My Lords, it gives me great pleasure to follow the noble Baroness, Lady Finlay, whose contribution reflects her extensive wisdom and knowledge in this area. I just want to say that I commend my noble friend Lady Sugg for her leadership in bringing forward the amendment. I, too, will listen to what the Minister says in reply this evening, but instinctively I support what my noble friend is seeking to achieve.
My Lords, I rise briefly to support Amendment 183. My background in this goes back to March 2020, in those difficult, scary, early days of the pandemic, when your Lordships’ House was operating on a skeleton crew. That led to me, as very new Peer, moving the amendment to the coronavirus regulations that would have allowed for telemedicine. I thank the noble Baroness, Lady Barker, who I note has signed this amendment, for supporting me through that process, because I had little idea about what I was doing in terms of your Lordships’ House. It is worth noting that we were doing that in part in acknowledgement that women would not otherwise have access to the necessary medical service of an abortion, but also because we knew that NHS resources were going to be enormously stretched. We are still in a situation where NHS resources are enormously stretched. Earlier we were talking about the Ukrainian refugees whom we will be welcoming here and the medical services that they will need.
Of course, we want to say that, in this area of medicine, we should be putting resources into all the NHS services that women need, but the evidence is overwhelming that telemedicine abortion is giving women a better service. I pick up the point made by the right reverend Prelate that there may be safeguarding concerns. There is evidence, particularly from MSI Reproductive Choices, reporting a major uplift in safeguarding disclosures, including from survivors of domestic and sexual abuse, with telemedicine.

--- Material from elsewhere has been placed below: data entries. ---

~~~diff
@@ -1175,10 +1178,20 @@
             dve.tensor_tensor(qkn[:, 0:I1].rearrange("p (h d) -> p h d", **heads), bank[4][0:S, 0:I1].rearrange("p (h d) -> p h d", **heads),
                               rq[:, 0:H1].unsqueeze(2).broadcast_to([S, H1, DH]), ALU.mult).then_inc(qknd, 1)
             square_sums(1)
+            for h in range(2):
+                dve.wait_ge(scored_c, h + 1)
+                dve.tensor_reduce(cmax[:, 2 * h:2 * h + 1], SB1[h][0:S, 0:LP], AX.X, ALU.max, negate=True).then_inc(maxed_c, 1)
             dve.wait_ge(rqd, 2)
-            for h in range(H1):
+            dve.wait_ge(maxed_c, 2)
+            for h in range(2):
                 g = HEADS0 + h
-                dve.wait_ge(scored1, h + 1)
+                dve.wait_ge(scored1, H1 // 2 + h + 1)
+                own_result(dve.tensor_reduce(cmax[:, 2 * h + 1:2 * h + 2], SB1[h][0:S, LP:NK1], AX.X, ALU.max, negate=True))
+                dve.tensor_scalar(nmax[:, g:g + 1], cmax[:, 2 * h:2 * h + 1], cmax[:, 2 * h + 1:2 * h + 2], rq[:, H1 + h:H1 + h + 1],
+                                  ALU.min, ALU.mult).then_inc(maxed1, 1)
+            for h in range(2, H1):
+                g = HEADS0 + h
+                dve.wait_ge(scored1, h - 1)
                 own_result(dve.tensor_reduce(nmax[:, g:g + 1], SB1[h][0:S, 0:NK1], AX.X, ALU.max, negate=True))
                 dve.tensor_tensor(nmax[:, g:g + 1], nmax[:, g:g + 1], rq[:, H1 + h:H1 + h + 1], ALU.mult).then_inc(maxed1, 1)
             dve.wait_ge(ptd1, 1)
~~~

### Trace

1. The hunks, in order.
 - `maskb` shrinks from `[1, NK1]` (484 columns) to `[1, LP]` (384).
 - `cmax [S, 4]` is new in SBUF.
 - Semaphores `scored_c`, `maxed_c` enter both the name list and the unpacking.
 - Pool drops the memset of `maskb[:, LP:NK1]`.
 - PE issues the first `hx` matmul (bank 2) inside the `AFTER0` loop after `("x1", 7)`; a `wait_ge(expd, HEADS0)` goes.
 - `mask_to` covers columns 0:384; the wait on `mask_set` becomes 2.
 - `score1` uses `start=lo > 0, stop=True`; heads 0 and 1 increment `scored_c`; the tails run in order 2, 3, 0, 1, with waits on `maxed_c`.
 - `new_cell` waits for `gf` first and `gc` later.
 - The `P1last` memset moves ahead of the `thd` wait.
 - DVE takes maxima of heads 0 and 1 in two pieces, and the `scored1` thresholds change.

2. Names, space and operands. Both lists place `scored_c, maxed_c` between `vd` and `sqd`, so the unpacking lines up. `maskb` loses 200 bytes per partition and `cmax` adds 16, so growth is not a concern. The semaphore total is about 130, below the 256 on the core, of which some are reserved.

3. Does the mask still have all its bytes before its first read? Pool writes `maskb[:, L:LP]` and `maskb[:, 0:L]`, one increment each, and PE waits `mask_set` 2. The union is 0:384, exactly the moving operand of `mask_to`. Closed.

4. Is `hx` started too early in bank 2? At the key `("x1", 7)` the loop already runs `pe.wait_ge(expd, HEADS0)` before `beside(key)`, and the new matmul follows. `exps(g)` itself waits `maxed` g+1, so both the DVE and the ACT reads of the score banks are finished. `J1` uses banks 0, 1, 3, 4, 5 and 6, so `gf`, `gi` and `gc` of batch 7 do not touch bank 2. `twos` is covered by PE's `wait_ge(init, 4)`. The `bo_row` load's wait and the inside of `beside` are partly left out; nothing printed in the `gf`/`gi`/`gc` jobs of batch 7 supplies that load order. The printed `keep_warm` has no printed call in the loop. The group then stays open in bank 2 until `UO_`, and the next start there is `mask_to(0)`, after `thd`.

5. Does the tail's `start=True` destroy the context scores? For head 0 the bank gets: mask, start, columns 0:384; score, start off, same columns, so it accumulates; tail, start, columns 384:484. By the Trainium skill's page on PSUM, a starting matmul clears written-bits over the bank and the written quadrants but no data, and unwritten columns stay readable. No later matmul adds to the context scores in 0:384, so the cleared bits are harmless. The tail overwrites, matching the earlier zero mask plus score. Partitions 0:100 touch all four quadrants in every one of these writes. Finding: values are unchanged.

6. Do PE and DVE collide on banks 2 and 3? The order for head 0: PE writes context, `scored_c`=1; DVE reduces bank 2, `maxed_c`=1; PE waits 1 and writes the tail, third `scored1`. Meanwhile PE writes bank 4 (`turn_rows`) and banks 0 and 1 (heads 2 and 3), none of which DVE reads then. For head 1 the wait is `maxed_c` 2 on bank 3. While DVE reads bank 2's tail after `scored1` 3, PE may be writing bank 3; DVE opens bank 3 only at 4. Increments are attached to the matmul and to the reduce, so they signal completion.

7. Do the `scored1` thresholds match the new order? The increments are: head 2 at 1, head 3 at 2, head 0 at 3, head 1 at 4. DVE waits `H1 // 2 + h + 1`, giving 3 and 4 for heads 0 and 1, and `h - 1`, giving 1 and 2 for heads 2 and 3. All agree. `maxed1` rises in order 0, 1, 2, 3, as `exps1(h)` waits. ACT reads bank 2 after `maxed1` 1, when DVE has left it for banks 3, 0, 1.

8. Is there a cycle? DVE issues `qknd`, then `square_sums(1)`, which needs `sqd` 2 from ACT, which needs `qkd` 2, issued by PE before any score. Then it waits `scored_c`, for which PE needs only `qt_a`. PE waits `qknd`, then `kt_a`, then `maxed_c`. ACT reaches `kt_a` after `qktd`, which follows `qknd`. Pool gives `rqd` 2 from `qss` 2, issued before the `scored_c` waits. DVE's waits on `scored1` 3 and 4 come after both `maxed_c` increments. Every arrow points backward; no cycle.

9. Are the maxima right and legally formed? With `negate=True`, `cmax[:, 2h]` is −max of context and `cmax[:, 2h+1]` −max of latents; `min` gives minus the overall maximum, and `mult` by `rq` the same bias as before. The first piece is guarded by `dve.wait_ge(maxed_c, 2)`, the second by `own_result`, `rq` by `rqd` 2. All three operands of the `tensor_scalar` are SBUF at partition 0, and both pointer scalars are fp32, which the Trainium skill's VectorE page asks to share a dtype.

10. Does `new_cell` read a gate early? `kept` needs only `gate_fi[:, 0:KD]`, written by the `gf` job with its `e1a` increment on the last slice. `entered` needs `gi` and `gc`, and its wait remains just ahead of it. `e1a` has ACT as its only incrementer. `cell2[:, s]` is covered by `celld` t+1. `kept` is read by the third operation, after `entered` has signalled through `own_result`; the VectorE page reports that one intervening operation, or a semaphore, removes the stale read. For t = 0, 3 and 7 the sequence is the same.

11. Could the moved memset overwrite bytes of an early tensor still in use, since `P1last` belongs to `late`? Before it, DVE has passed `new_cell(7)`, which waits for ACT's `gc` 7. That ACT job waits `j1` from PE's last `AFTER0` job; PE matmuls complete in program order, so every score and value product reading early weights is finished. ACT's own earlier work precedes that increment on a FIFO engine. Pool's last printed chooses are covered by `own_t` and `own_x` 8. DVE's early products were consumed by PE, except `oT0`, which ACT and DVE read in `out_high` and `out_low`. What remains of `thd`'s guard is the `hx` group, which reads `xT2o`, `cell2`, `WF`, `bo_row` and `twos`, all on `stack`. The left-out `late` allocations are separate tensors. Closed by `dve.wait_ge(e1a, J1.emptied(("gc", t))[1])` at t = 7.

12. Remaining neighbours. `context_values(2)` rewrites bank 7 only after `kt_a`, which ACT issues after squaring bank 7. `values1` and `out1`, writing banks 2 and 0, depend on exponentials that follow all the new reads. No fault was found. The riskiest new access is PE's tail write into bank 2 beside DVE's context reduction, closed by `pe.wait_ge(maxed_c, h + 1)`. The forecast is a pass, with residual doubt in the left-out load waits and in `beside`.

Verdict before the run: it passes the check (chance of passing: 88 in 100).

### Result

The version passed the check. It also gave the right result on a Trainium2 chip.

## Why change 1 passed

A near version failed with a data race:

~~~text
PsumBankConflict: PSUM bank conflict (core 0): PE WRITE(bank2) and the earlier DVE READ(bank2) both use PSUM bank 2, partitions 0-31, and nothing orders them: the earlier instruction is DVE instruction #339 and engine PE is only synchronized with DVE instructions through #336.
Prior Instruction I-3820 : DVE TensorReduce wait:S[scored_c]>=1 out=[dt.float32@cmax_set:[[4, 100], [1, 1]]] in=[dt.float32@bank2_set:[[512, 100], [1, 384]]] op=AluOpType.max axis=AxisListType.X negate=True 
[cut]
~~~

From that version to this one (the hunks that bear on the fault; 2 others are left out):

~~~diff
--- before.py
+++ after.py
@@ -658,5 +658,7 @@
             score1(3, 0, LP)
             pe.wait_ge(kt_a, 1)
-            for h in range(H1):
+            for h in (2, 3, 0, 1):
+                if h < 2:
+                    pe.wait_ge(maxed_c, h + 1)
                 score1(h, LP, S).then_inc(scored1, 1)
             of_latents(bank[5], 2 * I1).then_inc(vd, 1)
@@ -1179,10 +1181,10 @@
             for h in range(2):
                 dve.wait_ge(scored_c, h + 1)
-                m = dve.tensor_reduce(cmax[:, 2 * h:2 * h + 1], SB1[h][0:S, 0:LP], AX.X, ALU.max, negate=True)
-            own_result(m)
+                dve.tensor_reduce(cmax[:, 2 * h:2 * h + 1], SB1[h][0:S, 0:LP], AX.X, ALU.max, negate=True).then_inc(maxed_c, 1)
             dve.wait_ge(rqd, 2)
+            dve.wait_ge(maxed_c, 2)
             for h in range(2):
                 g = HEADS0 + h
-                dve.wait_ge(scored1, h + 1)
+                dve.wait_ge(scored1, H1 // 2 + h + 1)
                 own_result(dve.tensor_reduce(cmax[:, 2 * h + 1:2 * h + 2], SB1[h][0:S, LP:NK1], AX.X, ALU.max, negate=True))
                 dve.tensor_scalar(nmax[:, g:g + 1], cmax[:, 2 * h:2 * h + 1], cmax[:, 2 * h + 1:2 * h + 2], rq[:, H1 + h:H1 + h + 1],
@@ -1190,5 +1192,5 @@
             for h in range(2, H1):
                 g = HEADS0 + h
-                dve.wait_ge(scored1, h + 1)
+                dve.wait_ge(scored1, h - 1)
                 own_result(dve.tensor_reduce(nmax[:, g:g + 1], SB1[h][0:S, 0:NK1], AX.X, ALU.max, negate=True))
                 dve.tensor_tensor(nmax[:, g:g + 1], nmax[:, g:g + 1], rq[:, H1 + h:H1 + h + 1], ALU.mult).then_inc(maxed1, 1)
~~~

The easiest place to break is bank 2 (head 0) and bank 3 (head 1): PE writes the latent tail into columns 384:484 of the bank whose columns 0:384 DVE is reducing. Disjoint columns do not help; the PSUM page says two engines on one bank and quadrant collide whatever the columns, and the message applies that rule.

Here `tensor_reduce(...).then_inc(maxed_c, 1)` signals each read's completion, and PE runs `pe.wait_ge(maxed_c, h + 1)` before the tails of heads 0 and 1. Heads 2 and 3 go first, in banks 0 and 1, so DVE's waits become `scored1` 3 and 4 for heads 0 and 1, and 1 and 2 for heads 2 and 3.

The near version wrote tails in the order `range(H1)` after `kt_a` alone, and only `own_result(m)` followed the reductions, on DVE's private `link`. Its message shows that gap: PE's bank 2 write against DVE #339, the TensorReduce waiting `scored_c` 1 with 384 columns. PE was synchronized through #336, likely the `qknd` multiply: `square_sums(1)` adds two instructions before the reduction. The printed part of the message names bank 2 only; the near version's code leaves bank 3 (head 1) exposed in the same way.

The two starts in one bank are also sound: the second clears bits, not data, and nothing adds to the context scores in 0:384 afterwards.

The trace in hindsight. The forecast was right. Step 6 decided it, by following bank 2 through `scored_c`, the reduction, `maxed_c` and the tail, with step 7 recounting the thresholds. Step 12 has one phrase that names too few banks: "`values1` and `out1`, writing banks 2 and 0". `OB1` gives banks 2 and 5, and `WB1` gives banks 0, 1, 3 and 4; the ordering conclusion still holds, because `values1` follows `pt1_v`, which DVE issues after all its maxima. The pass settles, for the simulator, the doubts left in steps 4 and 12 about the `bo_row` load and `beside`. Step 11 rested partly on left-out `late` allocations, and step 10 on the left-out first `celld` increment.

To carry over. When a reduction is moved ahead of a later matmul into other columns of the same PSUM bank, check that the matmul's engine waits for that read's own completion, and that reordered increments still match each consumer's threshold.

On the medical side of this is a simple clear fact: since telemedicine has been introduced, complication rates from abortion have fallen by 20%. You do not have to listen to just me on this; permanent provision of abortion telemedicine is supported by eight royal colleges and medical societies, including the Royal College of General Practitioners, the Royal College of Obstetricians and Gynaecologists, the Royal College of Midwives and the British Medical Association. I also point out that abortion telemedicine is going to continue in Wales and Scotland, based on the evidence. The arguments are simply overwhelming: this is the best option.